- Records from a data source

Segment Open

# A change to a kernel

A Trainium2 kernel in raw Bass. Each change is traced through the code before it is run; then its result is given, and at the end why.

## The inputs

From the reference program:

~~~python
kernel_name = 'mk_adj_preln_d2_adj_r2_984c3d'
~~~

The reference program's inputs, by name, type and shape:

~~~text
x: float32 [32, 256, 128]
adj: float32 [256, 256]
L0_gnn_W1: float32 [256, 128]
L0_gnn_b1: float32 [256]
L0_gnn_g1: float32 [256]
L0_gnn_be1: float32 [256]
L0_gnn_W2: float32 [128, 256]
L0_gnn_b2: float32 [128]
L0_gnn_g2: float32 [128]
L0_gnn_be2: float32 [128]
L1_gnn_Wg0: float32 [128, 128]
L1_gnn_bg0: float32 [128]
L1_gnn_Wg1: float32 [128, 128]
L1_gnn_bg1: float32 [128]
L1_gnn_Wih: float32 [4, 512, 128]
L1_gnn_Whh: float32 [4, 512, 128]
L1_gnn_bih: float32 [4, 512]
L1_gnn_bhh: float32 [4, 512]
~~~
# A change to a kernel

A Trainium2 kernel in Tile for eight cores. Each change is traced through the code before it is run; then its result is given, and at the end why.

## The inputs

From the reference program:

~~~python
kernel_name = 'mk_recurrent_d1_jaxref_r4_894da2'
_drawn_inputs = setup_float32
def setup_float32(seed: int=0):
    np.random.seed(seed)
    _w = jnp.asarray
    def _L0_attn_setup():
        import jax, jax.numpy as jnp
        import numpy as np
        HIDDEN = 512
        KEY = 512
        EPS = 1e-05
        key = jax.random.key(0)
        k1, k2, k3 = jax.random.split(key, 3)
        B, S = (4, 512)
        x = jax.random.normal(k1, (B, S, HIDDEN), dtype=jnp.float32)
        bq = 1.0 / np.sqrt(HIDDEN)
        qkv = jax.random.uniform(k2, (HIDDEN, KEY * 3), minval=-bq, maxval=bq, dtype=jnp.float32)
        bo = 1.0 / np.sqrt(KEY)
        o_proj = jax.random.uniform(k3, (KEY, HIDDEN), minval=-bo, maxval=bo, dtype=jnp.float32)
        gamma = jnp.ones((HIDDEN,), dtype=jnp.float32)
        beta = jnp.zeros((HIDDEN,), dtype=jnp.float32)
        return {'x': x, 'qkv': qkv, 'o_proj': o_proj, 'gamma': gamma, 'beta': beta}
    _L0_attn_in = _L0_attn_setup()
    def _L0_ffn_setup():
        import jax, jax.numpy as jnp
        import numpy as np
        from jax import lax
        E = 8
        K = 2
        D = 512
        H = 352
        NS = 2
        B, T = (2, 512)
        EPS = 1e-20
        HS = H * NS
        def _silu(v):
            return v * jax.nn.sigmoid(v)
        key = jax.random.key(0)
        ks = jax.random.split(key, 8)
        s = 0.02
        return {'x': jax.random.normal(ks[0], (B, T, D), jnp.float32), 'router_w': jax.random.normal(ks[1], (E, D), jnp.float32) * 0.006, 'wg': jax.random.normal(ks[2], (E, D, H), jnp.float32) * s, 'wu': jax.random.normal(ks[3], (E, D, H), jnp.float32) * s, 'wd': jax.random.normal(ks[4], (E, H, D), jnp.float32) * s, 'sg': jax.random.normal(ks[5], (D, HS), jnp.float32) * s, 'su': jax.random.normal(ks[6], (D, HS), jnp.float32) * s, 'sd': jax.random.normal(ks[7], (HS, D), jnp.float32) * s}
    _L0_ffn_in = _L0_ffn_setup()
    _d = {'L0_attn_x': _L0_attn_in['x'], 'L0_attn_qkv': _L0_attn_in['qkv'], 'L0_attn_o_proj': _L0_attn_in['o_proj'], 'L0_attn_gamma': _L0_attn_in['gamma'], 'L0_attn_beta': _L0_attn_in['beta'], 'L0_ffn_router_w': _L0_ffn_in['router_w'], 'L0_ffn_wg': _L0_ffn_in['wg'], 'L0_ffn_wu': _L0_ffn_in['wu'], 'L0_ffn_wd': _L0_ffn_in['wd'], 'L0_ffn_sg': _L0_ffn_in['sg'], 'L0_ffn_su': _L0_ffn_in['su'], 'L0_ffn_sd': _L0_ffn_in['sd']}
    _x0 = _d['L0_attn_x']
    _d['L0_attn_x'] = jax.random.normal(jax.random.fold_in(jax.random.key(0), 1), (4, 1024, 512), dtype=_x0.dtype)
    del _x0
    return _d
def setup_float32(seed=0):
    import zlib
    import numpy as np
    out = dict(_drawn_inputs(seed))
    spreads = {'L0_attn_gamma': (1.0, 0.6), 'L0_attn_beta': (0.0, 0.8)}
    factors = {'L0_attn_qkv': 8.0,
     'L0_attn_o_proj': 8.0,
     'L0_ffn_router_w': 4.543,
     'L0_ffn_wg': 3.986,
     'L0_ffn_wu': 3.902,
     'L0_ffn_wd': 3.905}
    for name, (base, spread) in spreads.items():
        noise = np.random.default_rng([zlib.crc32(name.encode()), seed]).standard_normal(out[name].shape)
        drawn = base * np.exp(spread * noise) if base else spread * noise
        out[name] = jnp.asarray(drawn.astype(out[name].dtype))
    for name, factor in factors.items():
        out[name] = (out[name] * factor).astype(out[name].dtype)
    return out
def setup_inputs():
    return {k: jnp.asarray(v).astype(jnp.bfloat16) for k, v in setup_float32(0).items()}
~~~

Segment Closed

- WHAT YOU NEED TO DO
Every line that holds the word "HIDDEN" should be copied from the records above.

- REPLY
        HIDDEN = 512
        x = jax.random.normal(k1, (B, S, HIDDEN), dtype=jnp.float32)
        bq = 1.0 / np.sqrt(HIDDEN)
        qkv = jax.random.uniform(k2, (HIDDEN, KEY * 3), minval=-bq, maxval=bq, dtype=jnp.float32)
        o_proj = jax.random.uniform(k3, (KEY, HIDDEN), minval=-bo, maxval=bo, dtype=jnp.float32)
        gamma = jnp.ones((HIDDEN,), dtype=jnp.float32)
        beta = jnp.zeros((HIDDEN,), dtype=jnp.float32)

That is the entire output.